夜裏,沈宓洗了澡躺在床上,給她最好的朋友秦靜打電話:“我覺得我最近有點流年不利,你明天陪我去收點保護費吧。”

秦靜問道:“你流年不利跟收保護費有神馬關係?”

沈宓翹着二郎腿,優哉游哉地躺在床上,說:“我得去流年寺轉轉運。不給香油錢,流年寺里的小和尚就不讓我抱佛祖的大腿。我沒錢,但又想去抱一下佛祖的黃金大腿,就只能去收保護費了。”

秦靜撇撇嘴,說:“誰讓你整天去寺里調戲那個小和尚的?換了我,我也不給你抱。”

沈宓懶懶地打了個哈欠,說:“因為那個小和尚長的好帥。”

深夜時分,沈恆之不放心女兒,推門走進沈宓房間的時候,看到她已經躺在床上,沒心沒肺地睡著了。

沈恆之臉上泛起一絲柔軟的笑意,走到床邊替她摘下臉上的眼鏡,又將女兒手裏的一本武俠小說收了起來。

在這位沈大教授的心裏,無論沈宓現在的個性有多頑劣,她都還只是一個不太懂事,但心思單純的小女孩。

他溫柔地撫了撫女兒的頭髮,至於沈宓的樣貌,俗語有云:女大十八變,沈恆之是一點都不擔心的。

換言之,沈教授是個外表嚴厲,實則特別寵溺女兒的好爸爸。
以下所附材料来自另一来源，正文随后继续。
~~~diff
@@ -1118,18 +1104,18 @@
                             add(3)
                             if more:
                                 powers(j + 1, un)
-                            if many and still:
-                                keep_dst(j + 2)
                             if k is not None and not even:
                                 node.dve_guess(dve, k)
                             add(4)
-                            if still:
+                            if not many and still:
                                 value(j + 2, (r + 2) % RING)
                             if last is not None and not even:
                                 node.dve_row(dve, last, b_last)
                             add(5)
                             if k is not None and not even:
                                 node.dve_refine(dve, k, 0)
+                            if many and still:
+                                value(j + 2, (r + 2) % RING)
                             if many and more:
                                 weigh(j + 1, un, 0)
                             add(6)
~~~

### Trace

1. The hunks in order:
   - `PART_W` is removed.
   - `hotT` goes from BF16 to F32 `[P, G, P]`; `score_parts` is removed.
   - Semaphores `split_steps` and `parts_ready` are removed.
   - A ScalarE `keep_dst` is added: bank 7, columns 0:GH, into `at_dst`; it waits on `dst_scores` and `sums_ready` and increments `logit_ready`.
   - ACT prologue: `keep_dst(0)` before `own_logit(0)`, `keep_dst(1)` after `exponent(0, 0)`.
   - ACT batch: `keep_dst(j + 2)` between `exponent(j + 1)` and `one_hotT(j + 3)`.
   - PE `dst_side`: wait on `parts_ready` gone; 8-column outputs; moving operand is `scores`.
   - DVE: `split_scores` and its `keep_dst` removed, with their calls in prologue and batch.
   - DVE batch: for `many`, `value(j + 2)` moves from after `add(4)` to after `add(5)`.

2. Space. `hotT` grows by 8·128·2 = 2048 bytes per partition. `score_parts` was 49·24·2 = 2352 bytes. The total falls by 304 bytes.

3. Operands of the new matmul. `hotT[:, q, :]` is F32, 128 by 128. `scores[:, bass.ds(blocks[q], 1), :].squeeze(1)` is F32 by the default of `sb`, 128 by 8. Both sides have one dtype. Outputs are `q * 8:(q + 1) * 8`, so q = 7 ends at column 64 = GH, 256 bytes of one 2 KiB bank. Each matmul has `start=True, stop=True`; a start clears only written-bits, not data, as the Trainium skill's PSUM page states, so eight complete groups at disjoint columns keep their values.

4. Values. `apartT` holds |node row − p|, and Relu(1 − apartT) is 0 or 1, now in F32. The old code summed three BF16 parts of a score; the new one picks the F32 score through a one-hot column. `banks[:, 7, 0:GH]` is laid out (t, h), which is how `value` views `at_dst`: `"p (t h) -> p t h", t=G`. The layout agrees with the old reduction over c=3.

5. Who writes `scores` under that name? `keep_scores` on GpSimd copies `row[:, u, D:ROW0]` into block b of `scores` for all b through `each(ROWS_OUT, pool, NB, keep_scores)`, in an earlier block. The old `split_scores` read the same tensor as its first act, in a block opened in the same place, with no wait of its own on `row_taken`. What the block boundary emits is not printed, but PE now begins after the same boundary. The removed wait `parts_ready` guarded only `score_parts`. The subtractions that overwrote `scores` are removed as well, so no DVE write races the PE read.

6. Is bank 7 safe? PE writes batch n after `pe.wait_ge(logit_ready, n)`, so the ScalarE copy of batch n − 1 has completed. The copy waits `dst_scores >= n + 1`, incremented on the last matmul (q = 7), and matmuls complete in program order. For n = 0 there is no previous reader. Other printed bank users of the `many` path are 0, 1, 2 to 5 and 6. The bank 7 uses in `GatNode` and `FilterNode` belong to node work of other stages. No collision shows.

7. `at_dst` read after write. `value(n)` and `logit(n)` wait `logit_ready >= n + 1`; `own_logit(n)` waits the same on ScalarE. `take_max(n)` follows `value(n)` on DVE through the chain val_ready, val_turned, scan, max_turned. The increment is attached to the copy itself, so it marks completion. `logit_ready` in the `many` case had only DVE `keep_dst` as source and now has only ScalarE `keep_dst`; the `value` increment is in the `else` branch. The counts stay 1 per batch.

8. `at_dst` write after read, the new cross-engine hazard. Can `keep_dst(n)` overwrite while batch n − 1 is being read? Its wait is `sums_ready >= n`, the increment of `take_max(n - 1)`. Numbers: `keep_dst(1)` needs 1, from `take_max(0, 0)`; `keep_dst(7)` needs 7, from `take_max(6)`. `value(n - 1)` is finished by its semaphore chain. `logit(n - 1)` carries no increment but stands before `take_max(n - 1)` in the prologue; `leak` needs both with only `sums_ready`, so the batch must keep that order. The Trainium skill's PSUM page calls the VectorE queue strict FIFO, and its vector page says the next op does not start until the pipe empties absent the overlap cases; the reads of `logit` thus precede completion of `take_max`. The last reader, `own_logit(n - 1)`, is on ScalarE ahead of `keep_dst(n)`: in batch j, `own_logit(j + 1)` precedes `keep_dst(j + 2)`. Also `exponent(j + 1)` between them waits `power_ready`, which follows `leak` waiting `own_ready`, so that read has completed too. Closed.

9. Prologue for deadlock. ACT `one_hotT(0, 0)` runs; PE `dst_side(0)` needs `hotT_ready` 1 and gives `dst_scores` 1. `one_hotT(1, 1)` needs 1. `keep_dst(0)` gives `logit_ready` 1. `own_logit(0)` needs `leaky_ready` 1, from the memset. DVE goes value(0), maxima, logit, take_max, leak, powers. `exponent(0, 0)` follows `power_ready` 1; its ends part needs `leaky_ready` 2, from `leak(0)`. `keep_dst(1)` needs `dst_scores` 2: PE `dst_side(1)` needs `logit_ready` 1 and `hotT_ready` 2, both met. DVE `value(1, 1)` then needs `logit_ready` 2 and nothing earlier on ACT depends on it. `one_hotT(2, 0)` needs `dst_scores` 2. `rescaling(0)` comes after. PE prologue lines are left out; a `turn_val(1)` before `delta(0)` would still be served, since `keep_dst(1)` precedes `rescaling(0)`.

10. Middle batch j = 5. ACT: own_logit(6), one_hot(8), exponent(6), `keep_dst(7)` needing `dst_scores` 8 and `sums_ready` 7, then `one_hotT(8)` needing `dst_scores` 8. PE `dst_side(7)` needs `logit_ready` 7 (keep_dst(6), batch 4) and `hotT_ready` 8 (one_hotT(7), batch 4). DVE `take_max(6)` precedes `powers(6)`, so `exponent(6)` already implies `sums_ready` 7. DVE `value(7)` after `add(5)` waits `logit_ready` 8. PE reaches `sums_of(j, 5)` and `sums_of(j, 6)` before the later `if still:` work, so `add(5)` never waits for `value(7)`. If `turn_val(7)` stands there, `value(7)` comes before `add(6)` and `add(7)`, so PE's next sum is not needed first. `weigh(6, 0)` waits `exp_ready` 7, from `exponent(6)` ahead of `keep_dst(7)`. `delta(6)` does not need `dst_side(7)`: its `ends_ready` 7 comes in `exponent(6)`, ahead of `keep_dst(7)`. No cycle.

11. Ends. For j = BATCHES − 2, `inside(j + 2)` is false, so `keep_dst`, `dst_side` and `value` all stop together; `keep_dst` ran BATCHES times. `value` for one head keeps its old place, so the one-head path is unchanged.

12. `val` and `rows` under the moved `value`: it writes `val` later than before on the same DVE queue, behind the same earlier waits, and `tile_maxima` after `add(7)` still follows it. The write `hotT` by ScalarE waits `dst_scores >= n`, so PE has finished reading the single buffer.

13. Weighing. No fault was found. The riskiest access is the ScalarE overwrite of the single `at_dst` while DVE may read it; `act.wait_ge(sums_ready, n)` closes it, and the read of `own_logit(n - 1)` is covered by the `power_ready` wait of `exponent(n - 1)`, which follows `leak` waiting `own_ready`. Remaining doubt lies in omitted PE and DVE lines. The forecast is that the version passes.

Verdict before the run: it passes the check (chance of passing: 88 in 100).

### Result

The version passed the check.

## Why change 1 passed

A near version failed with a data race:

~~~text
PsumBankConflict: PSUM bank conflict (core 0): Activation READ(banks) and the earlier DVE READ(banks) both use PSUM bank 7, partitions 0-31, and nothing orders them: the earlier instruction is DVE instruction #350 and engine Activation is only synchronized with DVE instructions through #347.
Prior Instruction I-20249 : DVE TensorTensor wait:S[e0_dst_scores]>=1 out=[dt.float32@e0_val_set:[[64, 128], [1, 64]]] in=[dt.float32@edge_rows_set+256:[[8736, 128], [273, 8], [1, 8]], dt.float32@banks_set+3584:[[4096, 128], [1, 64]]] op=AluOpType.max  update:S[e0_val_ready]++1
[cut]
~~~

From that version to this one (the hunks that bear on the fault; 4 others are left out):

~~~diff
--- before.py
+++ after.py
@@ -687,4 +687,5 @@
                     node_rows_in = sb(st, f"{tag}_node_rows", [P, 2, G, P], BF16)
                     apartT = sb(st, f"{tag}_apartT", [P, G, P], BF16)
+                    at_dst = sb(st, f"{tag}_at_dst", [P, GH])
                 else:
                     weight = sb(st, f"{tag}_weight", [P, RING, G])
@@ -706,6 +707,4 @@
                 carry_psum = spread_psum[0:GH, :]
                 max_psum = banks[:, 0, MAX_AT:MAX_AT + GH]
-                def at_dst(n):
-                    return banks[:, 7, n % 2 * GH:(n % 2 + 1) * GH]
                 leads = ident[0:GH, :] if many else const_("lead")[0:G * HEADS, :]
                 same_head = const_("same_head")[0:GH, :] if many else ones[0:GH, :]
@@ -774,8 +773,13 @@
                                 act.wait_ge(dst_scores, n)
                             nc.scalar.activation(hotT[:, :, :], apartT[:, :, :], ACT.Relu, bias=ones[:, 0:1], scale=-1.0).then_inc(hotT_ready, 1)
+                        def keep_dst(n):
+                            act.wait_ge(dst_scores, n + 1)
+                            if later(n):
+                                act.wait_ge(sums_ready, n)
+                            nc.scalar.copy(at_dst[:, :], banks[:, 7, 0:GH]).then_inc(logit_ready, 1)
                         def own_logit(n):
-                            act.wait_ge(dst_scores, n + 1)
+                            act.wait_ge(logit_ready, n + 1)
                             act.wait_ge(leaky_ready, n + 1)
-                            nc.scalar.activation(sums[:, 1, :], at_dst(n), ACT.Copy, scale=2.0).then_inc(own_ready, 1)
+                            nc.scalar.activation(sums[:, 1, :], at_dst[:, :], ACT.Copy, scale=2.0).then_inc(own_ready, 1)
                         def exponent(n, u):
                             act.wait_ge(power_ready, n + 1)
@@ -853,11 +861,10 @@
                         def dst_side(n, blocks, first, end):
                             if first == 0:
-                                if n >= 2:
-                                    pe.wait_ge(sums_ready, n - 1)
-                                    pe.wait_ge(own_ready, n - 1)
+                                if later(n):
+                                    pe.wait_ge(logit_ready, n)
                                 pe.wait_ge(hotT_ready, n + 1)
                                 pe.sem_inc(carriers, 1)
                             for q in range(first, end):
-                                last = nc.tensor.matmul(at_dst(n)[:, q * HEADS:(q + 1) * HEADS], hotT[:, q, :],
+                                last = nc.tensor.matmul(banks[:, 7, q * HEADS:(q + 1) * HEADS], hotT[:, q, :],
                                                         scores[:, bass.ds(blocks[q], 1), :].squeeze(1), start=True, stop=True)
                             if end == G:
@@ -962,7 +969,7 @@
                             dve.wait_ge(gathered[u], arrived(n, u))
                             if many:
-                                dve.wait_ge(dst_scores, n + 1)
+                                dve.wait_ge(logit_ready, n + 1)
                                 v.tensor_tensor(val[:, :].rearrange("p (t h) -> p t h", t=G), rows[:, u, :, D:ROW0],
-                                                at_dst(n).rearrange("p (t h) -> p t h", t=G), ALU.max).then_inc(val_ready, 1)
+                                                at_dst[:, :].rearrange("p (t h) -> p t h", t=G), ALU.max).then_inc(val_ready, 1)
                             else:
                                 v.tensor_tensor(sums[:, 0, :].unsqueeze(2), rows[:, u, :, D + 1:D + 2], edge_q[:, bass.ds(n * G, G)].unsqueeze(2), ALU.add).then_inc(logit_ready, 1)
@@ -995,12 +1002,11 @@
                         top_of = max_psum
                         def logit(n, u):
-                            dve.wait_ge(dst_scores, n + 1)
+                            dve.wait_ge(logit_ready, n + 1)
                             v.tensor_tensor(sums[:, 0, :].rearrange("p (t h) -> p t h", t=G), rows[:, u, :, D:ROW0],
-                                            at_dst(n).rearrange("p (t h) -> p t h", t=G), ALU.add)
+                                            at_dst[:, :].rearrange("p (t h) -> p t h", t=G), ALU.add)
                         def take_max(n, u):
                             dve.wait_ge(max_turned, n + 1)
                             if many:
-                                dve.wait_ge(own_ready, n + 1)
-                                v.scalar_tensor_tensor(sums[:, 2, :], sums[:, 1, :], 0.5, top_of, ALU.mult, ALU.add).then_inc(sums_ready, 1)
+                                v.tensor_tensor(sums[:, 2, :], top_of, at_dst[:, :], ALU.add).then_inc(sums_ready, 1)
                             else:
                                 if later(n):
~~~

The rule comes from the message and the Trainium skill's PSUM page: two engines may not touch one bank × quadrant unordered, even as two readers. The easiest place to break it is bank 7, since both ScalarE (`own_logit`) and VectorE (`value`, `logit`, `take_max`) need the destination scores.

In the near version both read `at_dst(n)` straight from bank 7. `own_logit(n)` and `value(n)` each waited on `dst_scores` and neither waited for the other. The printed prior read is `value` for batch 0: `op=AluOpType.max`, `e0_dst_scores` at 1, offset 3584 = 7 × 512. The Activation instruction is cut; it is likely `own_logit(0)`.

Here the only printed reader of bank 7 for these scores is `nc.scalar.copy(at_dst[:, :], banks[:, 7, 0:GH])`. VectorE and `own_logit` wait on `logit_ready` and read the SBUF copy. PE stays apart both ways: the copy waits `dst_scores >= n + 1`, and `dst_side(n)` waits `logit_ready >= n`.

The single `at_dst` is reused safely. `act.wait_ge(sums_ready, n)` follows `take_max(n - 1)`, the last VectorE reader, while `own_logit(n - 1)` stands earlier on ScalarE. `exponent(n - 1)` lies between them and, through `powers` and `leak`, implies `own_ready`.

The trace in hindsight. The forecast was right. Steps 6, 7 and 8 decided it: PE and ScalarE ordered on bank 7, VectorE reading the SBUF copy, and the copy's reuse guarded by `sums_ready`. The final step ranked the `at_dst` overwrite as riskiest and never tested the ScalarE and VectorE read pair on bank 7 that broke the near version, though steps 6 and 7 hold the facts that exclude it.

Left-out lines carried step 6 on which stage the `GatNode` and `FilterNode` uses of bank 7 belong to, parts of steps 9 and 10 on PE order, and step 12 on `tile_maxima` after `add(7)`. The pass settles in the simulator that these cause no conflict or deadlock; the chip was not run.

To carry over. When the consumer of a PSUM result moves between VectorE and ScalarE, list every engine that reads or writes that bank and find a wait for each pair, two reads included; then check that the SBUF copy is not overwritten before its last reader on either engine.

*

這一年,沈宓在第一重點中學讀初三。總體來講,她的校園生活還是非常愉快的。

沈恆之是國內極具權威的化學專家,靠着父親沈恆之在教育界的極高地位,還有她自己長久巋然不動的考試第一名,沈宓在學校里幾乎可以說是橫着走的。

今天來上學的路上,沈宓已經在心中規劃好了她一整天的全部行程:趁着上課的時候美美地吃上一頓早餐,舒服地打個盹,再一會兒暗黑系的漫畫連載。

吃過午餐去低年級收個保護費,然後放了學,她就可以去流年寺調戲小和尚……不是,她就可以去抱佛祖爺爺的金大腿了。

然而,人算不如天算,京墨這個插班生的突然出現,一下子就打破了沈宓心中的全部計劃。

沈宓望着穿着青墨色校服的京墨,瞬間就忘記了自己手裏剛吃了一半的飯糰。

這個男人長得可真是妖孽呀……

他的身高目測約有175cm以上,劉海微斜,輕遮住了他的一邊濃密眉毛。那雙漂亮的眼睛輕眯,泛着瀲灧且誘人犯罪的光芒。京墨的一張臉像極了沈宓在漫畫裏才見過的黑暗系絕色俊男。

沈宓目不轉睛地望着他,心裏想着:如果這個妖孽能坐在我旁邊,那該多好呀。

她正這樣盤算着,班主任就指了指沈宓身邊的位置,對京墨說:“你就坐在沈宓旁邊吧。”

京墨聞言,抬眸看了沈宓一眼,隨即又垂下了眸,直截了當地道:“我不要。”

沈宓倏爾瞪大眼,噌地站起身,搶了班主任的話,問他:“為什麼?”

京墨雙手插在校服口袋裏,又看了她一眼,然後冷冷地道:“臉丑,胸平,癟瘦。”

教室里頓時響起了陣陣鬨笑聲。

沈宓從此與京墨結下了深仇大怨。

這一年,京墨在14歲的沈宓心裏,就是一個披着花樣人皮的魂淡。

這個男人,也是沈宓的生命中第一個被具體化的渣男。

以至於從那以後的很長時間裏,一有人提起“渣男”這個字,沈宓就會忍不住問道:“是不是就像京墨那樣的?”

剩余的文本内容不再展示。